I used to feel like I had to make up fake data sets (which I hate doing) to get good examples of independence since it's so rare in real data. I thought of two things I could do with real data to still teach the topic. One is this. I would tell students that independence means P(B|A)=P(B), without telling them that a consequence is P(A^B)=P(A)*P(B). Then I would give them some real data, but only marginal counts. I would then ask them to fill in the joint cell counts assuming that the factors are independent. They would have to play with the numbers and figure out how uniquely to make it work out right. We would then talk about the multiplication "rule" of independence. Then I would show them the real joint counts and ask whether they thought the factors were independent. They'd say no, and we'd talk about the fact that smoking rates are higher in the southeast than in the northeast, for example.

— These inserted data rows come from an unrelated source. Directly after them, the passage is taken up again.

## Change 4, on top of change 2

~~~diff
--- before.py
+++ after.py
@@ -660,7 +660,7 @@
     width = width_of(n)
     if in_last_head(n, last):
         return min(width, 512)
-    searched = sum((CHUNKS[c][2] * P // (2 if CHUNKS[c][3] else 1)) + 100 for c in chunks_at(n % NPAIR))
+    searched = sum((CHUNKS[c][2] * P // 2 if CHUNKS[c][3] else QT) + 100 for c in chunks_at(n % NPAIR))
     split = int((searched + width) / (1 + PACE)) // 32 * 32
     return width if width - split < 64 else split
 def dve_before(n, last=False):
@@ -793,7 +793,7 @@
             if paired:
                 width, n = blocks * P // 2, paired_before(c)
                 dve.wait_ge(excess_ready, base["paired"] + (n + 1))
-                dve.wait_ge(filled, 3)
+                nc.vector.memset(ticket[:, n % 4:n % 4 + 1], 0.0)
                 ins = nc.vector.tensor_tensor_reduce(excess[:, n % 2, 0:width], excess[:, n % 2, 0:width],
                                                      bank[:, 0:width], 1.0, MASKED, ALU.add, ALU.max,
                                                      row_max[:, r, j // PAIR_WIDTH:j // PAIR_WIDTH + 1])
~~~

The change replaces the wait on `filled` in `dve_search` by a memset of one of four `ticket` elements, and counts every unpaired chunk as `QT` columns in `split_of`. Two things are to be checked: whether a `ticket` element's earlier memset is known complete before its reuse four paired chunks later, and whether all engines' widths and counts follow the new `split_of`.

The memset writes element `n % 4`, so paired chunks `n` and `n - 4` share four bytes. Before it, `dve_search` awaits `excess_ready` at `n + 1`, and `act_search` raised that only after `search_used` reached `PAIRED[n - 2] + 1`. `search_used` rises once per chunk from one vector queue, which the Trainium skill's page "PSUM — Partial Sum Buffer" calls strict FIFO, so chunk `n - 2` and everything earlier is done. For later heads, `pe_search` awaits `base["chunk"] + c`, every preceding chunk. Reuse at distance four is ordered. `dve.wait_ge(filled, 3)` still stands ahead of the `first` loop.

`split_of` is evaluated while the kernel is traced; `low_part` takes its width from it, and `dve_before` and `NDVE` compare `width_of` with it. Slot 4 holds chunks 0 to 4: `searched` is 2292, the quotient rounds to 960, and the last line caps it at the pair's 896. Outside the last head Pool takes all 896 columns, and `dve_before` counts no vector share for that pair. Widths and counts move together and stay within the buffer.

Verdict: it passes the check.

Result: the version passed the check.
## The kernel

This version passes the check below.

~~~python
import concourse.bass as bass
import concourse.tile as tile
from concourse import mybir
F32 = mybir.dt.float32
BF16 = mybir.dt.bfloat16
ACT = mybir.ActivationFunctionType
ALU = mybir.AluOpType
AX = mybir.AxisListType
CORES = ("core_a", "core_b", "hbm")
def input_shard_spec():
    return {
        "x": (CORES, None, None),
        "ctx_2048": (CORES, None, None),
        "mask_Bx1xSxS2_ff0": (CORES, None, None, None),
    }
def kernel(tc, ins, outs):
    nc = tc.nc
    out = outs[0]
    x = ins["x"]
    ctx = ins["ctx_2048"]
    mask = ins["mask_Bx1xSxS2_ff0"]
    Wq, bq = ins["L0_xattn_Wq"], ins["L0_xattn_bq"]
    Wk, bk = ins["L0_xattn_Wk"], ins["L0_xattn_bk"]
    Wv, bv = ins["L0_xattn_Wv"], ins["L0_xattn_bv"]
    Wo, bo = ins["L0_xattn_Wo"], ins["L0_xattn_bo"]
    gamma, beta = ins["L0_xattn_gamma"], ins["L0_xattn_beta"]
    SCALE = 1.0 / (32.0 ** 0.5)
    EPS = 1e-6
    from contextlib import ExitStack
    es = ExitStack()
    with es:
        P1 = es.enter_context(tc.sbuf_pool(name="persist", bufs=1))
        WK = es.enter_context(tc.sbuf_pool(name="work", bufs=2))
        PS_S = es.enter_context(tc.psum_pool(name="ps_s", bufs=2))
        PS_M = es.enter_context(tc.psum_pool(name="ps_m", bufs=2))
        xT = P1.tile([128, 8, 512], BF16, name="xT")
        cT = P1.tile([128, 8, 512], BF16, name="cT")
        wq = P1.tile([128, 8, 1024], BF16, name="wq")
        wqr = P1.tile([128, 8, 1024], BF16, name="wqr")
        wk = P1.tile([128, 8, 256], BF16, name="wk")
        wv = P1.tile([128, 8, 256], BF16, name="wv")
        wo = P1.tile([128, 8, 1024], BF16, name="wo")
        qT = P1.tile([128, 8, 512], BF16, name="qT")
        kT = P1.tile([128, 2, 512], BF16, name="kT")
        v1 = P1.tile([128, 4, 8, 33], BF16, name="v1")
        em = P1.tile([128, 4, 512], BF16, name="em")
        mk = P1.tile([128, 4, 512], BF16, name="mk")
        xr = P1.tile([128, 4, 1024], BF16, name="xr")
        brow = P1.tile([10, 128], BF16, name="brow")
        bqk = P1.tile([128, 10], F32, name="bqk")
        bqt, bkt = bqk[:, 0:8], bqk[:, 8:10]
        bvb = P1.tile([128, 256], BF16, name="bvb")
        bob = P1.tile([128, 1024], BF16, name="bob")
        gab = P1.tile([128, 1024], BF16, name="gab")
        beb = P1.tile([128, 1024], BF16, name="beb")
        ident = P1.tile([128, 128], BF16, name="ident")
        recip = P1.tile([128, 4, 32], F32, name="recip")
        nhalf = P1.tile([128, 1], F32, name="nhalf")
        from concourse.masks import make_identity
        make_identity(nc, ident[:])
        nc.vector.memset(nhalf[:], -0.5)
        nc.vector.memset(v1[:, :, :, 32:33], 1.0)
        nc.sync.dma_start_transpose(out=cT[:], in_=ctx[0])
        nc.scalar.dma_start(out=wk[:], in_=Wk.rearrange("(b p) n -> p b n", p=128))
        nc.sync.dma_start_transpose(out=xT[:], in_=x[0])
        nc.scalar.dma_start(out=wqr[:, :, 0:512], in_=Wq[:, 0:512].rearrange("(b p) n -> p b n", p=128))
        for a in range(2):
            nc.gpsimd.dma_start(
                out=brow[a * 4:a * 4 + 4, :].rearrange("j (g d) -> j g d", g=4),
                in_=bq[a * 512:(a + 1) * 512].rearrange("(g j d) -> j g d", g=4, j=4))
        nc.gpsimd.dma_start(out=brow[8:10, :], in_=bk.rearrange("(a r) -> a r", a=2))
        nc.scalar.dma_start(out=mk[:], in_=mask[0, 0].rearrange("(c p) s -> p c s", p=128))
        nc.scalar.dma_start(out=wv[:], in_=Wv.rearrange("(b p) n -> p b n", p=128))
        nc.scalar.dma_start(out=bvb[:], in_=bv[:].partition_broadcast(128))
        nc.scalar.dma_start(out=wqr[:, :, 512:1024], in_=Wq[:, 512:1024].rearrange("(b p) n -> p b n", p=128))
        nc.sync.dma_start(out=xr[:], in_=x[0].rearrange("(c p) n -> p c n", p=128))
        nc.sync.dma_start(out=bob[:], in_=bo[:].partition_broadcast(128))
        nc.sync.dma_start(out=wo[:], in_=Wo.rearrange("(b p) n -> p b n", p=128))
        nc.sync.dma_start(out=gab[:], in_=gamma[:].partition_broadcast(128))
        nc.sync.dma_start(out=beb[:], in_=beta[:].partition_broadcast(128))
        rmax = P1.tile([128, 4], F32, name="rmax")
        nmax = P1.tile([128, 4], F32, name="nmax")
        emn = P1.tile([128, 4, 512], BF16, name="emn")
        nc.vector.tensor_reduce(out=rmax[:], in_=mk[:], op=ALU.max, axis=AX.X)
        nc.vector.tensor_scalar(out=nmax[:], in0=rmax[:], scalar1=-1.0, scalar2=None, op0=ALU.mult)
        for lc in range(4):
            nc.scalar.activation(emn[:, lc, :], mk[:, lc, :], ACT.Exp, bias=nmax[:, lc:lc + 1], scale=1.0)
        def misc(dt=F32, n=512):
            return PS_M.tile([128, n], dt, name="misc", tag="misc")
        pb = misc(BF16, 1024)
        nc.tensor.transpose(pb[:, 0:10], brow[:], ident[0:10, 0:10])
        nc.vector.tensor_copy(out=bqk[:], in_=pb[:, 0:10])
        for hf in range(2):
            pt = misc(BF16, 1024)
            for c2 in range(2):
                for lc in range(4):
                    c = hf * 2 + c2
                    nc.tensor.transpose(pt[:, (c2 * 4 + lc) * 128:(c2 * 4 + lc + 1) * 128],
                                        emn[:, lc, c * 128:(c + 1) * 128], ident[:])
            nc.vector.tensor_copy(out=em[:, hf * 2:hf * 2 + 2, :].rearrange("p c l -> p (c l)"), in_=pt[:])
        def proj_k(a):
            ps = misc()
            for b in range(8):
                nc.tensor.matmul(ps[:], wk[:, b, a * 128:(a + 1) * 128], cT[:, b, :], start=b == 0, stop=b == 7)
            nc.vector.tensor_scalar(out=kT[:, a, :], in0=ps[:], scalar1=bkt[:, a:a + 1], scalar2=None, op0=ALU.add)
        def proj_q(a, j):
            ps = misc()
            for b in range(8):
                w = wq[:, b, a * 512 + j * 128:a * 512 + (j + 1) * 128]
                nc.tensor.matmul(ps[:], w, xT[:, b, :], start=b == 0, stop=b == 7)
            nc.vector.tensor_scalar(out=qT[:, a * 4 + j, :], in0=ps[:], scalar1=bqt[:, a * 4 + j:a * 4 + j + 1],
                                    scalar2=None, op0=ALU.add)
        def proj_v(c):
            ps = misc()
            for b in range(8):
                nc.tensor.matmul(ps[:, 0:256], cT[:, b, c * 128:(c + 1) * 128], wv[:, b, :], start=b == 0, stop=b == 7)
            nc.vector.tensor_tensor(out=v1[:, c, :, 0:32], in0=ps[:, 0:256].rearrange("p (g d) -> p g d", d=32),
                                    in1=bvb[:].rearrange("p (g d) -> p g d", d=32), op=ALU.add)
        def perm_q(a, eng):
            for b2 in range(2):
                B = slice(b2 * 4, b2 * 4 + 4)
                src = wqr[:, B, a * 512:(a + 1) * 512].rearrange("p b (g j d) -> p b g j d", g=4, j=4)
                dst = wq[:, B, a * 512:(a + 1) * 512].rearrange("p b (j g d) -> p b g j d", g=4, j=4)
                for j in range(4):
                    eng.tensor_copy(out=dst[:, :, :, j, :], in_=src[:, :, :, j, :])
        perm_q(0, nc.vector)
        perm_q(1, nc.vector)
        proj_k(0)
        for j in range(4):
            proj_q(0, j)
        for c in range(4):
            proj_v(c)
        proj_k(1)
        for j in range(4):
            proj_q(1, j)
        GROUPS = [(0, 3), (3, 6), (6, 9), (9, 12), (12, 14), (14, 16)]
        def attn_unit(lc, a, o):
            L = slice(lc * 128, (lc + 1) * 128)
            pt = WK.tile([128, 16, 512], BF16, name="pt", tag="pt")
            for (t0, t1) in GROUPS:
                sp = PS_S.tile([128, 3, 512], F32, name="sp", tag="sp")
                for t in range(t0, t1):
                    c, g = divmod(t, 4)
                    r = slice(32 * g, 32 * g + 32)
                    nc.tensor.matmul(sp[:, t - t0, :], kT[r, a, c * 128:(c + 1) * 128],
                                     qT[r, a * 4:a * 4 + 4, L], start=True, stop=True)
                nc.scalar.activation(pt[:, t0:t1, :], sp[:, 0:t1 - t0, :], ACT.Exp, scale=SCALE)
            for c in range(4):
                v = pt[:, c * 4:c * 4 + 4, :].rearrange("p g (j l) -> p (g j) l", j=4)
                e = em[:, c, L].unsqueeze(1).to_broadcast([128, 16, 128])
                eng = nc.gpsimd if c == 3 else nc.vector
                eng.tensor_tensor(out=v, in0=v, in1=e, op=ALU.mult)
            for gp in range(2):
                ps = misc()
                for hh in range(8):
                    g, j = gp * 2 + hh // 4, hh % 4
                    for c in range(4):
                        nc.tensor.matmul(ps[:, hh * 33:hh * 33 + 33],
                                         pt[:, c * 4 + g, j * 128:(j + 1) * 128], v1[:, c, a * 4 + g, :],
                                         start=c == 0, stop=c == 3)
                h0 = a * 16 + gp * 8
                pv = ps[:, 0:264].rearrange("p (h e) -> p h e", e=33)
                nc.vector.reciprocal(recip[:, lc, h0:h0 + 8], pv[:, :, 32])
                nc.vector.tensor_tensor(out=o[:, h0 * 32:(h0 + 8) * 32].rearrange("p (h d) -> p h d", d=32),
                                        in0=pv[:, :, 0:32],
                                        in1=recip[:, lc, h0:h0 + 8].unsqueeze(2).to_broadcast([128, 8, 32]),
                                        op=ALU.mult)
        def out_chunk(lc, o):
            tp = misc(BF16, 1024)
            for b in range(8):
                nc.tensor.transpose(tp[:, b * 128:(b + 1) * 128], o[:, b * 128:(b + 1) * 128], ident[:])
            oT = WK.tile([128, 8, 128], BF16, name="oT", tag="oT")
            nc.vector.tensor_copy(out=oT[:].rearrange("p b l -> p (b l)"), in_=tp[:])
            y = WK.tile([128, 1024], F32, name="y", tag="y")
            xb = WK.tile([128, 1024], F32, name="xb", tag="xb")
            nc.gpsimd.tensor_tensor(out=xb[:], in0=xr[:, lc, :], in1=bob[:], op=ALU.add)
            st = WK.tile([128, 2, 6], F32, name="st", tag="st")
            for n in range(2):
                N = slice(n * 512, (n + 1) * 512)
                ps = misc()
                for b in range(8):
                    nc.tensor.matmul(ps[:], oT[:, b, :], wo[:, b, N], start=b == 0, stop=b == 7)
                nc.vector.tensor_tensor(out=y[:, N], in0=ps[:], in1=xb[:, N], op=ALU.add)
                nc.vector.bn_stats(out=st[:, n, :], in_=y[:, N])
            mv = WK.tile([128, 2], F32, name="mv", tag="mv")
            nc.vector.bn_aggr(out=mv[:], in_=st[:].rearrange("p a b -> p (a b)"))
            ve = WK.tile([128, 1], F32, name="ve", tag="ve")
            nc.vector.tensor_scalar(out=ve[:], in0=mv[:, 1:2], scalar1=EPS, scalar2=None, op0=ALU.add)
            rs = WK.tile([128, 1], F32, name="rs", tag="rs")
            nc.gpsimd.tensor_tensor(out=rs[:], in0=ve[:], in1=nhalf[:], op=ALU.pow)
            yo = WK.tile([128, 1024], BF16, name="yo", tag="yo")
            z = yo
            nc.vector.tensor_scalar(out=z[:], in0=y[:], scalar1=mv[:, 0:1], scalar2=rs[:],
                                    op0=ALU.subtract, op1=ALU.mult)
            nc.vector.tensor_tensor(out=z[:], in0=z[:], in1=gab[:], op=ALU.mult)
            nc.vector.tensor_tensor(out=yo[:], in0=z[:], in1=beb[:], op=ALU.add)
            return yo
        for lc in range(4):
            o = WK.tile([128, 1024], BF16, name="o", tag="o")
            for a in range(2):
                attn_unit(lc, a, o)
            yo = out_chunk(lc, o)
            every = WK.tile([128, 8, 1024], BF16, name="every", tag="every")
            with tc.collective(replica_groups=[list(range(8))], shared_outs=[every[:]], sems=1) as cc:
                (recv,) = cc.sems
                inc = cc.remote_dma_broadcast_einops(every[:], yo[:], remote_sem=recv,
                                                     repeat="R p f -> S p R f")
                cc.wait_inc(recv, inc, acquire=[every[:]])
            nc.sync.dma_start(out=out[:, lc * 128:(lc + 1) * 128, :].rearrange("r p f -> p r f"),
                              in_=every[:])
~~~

The other thing I do is this. I'd give them a smallish sample data set in which the numbers didn't produce exact independence but were "close", and again I'd ask them whether they thought the factors were independent. Many of them, going strictly by the numbers, would say no. Some others would say "almost" or "close". That would give us a chance to foreshadow the future idea of sampling variability, and how the population might have independence even though the sample doesn't fit the equations perfectly.
And that's it. If I ever had a student who felt lost on the AP exam because we hadn't counted license plate permutations, she never told me about it.
(I have had success teaching probability this way myself and I do encourage other teachers to try it, especially if you feel a need to save time somewhere in the syllabus. But the person who knows a class best is always their own teacher, so you are the best judge of whether this approach will work for you and your students. If others have their preferred ways to teach probability, I expect I'm not alone in being interested in them sharing their strategies on the listserv.)